A city full of rhythm

The capital of the Valle del Cauca is a city whose tourist attractions have their own history, active cultural life, and musical rhythms that are famed around the world.

Cali's music, thanks to the city's rich ethnic diversity, ranges from the currulao of the Pacific coast to the city's star: salsa, the contagious, frenetic rhythm that is ingrained in the country's culture.

Cali is known by the rest Colombia as the "Rumba Capital" and by the world as the "Salsa Capital", thanks to its characteristic street parties and dance.

Cristo Rey monument in Cali
Photo: ProColombia

What is there to do in Cali?

As you travel through the city, you can visit the banks of the Cali river and admire the architecture of churches like Ermita and other colonial era buildings that are true national monuments.

Don't forget to visit key destinations like the Zoológico de Cali, the Barrio Granada, and the massive Cristo Rey, a statue similar to Rio de Janeiro's Cristo Redentor, that watches over the city from the Cerro de las Tres Cruces.

Among its many tourist destinations, Cali also has a number of museums: The La Tertulia Museum, the Calima Gold Museum, and the La Merced Archeological Museum are a few of the most well-known.

You can also use your walks around Cali as an opportunity to sample some of the city's traditional cuisine, with Spanish, indigenous, and African roots, giving each plate its own unique flavor. This cultural blend has resulted in delicacies such as arroz atollado (a type of seasoned rice with meat), empanadas vallunas (empanadas made with potatoes and shredded beef), sancocho de gallina (a type of chicken soup), sopa de tortillas (tortilla soup), aborrajado valluno (fritters made with plantains and cheese), tostadas de plátano verde con hogao (green plantain fritters with salsa), chuleta valluna (a type of pork milanese), and tamales (meat, beans, or other fillings wrapped in corn dough and steamed).

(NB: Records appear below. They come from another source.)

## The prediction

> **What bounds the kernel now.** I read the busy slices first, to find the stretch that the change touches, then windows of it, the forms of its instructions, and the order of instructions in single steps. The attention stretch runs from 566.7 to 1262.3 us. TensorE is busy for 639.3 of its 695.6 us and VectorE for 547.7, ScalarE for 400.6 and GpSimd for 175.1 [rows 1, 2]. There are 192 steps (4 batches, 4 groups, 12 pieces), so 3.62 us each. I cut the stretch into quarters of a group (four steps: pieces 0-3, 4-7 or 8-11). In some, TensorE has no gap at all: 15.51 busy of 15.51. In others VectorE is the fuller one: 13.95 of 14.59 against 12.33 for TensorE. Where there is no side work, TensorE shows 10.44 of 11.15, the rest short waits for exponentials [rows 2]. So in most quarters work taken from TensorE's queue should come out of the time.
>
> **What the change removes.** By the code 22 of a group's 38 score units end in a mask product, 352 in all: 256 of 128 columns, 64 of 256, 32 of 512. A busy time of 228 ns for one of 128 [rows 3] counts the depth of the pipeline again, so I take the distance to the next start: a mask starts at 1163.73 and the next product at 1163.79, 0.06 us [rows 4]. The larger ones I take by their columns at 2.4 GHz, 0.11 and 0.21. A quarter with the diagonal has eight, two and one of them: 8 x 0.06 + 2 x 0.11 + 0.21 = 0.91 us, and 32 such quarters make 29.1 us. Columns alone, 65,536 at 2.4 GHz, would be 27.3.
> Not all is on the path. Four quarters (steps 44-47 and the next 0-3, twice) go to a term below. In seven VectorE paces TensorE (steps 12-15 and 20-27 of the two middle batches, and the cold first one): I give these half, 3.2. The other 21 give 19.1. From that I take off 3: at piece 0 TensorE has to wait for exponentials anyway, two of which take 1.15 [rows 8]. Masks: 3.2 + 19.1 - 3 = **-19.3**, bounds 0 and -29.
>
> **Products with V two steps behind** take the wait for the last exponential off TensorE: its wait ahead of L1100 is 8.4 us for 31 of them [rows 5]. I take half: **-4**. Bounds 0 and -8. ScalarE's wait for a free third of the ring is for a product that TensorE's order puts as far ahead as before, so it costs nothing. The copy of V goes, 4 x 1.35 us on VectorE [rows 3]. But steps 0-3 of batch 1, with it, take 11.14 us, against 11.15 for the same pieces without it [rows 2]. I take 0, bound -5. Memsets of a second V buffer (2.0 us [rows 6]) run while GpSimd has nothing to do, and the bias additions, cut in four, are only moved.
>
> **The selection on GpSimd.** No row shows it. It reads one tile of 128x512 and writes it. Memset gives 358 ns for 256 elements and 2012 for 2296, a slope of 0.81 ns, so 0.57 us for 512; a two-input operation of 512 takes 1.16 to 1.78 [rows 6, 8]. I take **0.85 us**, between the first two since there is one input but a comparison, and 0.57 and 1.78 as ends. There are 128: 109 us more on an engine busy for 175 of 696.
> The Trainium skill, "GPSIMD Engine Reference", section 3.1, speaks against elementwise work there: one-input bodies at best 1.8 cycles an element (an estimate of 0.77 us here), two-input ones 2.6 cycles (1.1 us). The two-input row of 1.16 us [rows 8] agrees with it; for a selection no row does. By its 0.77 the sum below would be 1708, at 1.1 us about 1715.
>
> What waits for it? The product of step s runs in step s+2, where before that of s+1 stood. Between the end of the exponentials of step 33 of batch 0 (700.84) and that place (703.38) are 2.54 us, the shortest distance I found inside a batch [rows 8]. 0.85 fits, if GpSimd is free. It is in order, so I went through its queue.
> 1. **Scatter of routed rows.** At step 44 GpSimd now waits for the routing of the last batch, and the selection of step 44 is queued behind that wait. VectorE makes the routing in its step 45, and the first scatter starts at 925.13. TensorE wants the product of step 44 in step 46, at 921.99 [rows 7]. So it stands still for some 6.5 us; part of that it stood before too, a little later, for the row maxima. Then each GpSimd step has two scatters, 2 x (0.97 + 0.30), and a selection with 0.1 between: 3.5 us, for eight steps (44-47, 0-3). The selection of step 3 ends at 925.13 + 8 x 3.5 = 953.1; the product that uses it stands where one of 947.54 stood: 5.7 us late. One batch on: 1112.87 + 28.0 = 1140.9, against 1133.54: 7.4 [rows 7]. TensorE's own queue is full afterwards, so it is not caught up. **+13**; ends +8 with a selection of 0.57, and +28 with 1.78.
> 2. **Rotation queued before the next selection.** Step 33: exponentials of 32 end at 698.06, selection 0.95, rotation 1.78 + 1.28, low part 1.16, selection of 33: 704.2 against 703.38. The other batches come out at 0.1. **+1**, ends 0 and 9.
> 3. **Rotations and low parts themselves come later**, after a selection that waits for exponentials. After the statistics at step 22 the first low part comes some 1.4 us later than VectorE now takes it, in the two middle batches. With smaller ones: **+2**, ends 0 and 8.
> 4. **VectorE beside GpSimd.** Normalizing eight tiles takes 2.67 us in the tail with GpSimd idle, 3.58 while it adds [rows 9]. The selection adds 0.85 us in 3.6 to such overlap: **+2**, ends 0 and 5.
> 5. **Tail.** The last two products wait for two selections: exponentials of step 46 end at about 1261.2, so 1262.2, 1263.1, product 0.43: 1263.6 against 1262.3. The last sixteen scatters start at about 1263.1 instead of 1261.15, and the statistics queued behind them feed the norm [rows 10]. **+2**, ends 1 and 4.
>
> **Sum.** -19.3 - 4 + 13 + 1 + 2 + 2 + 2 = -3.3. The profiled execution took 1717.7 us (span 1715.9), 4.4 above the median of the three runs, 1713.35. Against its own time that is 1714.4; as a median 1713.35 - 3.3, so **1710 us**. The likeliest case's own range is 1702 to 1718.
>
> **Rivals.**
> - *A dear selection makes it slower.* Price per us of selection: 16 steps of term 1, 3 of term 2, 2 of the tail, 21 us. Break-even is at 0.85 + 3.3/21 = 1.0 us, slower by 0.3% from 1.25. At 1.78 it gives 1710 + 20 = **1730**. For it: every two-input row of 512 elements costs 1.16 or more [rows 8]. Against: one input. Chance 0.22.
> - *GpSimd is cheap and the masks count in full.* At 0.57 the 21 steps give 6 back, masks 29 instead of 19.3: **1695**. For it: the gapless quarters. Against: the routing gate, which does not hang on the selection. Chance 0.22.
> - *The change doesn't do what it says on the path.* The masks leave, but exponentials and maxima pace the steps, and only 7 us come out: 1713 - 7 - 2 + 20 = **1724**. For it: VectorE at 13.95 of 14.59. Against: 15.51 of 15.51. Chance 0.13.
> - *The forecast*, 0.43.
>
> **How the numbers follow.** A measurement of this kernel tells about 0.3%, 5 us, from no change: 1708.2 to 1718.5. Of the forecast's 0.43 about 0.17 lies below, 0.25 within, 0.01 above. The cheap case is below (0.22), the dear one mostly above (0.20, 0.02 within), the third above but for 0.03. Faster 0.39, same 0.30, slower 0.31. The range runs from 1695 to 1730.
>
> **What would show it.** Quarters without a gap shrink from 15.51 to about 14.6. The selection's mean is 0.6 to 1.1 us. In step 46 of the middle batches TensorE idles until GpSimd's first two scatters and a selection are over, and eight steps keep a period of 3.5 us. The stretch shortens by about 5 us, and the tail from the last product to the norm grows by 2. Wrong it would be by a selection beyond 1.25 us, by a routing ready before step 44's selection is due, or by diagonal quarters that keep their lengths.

Cali's cuisine also includes a great variety of sweets, thanks to the sugar cane that grows in the Valle del Cauca. Some of these sweets include manjar blanco (similar to dulce de leche), cocadas (coconut macaroons), cholado (a fruit-based dessert), and champús, a rich drink made with corn, naranjilla, pineapple, cinammon, and melado syrup.

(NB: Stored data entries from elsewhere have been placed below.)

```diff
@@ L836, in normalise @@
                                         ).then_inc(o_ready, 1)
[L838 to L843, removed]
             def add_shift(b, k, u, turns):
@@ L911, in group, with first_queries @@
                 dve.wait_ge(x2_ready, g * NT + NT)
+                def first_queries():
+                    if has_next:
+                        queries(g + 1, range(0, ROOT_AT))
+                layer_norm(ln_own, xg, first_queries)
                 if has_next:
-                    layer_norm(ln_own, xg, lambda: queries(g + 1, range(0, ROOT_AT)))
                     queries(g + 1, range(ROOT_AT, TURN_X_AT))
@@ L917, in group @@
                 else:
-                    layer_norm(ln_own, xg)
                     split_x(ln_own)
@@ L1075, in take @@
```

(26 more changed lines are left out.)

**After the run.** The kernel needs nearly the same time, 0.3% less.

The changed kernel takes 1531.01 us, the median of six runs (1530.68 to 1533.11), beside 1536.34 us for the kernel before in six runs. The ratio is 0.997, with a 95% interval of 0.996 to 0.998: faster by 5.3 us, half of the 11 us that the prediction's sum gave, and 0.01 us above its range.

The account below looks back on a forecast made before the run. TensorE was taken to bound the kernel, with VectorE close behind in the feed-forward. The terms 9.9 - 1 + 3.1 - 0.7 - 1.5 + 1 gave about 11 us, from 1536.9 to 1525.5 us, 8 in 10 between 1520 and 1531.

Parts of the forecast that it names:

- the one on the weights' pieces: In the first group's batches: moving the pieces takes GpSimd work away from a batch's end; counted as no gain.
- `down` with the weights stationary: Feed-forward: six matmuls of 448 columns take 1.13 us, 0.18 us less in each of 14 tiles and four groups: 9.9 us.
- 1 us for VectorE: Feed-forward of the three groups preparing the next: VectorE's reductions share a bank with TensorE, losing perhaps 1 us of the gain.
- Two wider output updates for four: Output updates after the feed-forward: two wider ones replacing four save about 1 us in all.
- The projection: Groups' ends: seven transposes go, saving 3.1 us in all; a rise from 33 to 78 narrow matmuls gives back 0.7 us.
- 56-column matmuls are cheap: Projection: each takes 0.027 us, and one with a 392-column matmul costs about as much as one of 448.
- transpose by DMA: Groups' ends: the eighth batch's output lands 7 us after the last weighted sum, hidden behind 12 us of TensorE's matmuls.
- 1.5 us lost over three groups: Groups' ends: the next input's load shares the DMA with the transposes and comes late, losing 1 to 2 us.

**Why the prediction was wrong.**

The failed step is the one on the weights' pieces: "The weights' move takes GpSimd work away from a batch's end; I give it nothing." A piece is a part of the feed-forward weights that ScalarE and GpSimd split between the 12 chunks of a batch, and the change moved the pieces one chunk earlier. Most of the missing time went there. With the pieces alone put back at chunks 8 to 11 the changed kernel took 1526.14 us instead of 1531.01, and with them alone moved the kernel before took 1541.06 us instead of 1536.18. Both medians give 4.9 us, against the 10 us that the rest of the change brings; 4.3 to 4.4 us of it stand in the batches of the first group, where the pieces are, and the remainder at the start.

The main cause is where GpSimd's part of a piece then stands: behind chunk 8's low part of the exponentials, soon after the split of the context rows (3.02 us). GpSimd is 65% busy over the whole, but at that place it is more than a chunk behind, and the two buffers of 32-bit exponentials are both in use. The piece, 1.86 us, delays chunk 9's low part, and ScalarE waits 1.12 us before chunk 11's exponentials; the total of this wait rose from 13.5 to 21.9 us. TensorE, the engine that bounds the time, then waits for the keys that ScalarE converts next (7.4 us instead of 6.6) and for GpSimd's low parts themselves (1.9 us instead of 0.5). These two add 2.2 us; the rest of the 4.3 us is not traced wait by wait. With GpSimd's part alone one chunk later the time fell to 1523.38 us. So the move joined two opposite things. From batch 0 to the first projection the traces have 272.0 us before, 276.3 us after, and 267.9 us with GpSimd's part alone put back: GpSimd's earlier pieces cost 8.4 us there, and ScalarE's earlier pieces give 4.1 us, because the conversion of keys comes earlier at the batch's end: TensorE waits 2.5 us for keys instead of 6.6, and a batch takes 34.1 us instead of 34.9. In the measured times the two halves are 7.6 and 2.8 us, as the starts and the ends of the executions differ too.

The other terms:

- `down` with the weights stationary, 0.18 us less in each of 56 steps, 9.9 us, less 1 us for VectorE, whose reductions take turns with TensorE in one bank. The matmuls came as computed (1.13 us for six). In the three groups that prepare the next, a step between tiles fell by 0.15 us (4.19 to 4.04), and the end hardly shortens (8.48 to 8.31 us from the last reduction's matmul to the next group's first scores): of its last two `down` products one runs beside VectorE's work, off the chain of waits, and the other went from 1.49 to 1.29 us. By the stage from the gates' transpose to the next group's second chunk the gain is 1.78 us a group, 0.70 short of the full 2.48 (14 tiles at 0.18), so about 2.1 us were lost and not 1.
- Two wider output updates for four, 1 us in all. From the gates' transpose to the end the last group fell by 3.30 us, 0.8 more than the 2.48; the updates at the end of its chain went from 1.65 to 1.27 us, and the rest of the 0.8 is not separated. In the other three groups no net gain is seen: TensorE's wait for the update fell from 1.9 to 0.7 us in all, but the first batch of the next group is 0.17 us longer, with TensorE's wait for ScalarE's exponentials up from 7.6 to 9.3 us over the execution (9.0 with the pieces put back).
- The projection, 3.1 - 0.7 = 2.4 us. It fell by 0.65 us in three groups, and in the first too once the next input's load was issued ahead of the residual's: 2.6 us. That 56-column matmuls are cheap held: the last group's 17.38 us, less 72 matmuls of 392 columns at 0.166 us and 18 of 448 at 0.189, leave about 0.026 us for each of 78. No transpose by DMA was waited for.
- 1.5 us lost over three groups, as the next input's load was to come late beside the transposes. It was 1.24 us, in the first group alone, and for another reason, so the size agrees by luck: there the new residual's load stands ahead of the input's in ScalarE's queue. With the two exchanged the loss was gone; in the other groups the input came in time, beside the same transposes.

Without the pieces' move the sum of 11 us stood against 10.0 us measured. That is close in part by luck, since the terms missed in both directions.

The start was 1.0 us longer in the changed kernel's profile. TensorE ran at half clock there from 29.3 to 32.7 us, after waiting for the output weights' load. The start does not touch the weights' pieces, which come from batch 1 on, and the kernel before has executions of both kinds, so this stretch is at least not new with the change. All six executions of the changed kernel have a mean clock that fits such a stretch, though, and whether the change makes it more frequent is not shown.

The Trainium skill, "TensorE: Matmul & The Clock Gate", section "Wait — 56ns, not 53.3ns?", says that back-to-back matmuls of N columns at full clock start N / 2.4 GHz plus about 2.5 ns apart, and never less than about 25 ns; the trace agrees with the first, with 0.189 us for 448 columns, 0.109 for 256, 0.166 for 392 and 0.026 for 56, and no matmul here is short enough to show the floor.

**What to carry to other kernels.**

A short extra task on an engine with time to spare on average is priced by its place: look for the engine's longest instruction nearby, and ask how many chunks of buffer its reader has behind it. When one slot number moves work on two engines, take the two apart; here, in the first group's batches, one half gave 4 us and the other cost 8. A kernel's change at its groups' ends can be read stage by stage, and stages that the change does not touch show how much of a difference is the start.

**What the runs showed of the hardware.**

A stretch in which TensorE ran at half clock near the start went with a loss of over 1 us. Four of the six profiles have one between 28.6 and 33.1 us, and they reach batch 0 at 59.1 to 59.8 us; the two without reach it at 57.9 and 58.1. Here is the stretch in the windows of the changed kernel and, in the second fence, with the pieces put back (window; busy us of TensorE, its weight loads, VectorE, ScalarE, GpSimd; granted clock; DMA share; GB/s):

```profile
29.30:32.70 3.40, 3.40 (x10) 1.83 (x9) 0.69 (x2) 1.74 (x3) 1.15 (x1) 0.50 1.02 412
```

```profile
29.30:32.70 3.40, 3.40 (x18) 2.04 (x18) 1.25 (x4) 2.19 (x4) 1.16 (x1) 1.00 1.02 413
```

Of course, one of the best things to do in Cali is party, especially in the Juanchito area, where there are plenty of places to dance and a unique atmosphere that will get you moving your feet.

Typical chontaduro food in Cali
Photo: Mario Carvajal

Unique experiences

The Feria de Cali, which is help in December to ring in the new year to the rhythm of salsa, is one of the many undoubtedly unique experiences you can have while visiting the city. This stunning fair unites great artists of this genre who come together in a Superconcert.

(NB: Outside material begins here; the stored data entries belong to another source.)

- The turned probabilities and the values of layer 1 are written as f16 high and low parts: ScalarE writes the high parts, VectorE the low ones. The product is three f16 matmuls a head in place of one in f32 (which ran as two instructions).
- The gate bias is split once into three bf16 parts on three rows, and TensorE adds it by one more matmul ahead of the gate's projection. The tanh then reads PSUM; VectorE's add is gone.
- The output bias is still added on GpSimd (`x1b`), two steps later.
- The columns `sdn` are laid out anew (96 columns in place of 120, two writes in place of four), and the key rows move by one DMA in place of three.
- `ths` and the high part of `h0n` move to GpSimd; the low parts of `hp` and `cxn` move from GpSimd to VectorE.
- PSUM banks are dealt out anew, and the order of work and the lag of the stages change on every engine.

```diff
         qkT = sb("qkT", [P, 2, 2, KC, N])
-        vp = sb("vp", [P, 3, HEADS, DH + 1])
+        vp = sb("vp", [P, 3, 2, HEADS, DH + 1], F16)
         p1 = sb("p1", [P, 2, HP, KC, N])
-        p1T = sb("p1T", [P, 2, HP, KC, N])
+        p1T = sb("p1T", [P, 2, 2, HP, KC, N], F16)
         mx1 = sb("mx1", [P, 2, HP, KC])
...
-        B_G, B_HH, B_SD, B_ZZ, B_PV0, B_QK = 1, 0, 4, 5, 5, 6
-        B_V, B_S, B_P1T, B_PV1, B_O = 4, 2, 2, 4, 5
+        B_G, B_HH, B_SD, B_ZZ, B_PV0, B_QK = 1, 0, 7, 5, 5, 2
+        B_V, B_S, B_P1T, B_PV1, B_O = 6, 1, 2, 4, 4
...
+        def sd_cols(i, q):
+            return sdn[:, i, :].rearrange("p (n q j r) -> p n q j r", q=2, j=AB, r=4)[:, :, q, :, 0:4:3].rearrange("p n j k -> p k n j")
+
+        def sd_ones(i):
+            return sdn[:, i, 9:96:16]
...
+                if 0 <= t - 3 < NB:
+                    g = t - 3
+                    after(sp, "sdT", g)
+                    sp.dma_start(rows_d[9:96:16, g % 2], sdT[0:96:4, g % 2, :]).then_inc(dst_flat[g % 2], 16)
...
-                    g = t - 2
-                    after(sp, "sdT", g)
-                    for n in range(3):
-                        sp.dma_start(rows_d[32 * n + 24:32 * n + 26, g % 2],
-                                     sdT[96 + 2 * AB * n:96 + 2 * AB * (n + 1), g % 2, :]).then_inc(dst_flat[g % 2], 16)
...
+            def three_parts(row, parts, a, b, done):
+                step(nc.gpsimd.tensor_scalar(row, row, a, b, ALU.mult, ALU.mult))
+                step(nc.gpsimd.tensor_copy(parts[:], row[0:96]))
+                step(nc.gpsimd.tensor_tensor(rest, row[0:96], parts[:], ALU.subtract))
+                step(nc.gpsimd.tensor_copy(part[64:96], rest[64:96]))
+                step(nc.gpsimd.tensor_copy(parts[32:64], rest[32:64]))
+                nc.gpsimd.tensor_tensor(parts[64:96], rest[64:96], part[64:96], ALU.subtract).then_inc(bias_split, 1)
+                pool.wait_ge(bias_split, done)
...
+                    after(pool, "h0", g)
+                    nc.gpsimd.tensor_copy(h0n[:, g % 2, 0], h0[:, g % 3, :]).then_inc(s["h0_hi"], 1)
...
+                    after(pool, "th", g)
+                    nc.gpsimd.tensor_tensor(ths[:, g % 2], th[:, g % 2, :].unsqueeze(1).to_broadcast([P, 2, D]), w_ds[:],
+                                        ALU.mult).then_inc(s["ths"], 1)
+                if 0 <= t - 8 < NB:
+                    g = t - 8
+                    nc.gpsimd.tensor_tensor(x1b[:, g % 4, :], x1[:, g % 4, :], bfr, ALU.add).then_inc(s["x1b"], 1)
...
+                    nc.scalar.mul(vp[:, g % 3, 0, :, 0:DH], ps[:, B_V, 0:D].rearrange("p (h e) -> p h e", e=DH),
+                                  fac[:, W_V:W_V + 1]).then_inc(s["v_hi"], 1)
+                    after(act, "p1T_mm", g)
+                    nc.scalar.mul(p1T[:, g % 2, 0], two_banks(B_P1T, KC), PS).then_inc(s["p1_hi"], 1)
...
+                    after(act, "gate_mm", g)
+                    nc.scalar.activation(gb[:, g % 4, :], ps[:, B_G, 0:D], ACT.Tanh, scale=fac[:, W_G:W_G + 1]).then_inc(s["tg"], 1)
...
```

The fair also offers cultural and sports events.

Other important celebrations include the Petronio Alvarez Pacific Music Festival, which takes place in August, and the World Salsa Festival.

Activities you won't want to miss out on

If you want to learn to salsa dance, Cali is the place for you. Although it may seem difficult to learn due to the speed and coordination required for each move, in Cali there are many dance academies and schools to help you internalize some of the key steps.

You can also the wealth of nature that surrounds you in Cali by visiting the Hacienda El Paraíso, where Jorge Isaac's María, one of the most memorable love stories of Latin American literature, takes place.

On Sundays, many of the locals travel to rivers like the Pance, where you can cool down and enjoy a quiet day of relaxation.

If you walk upstream, you'll arrive at the Farallones Foundation camp, where you'll find shelter and guides to show you around the park.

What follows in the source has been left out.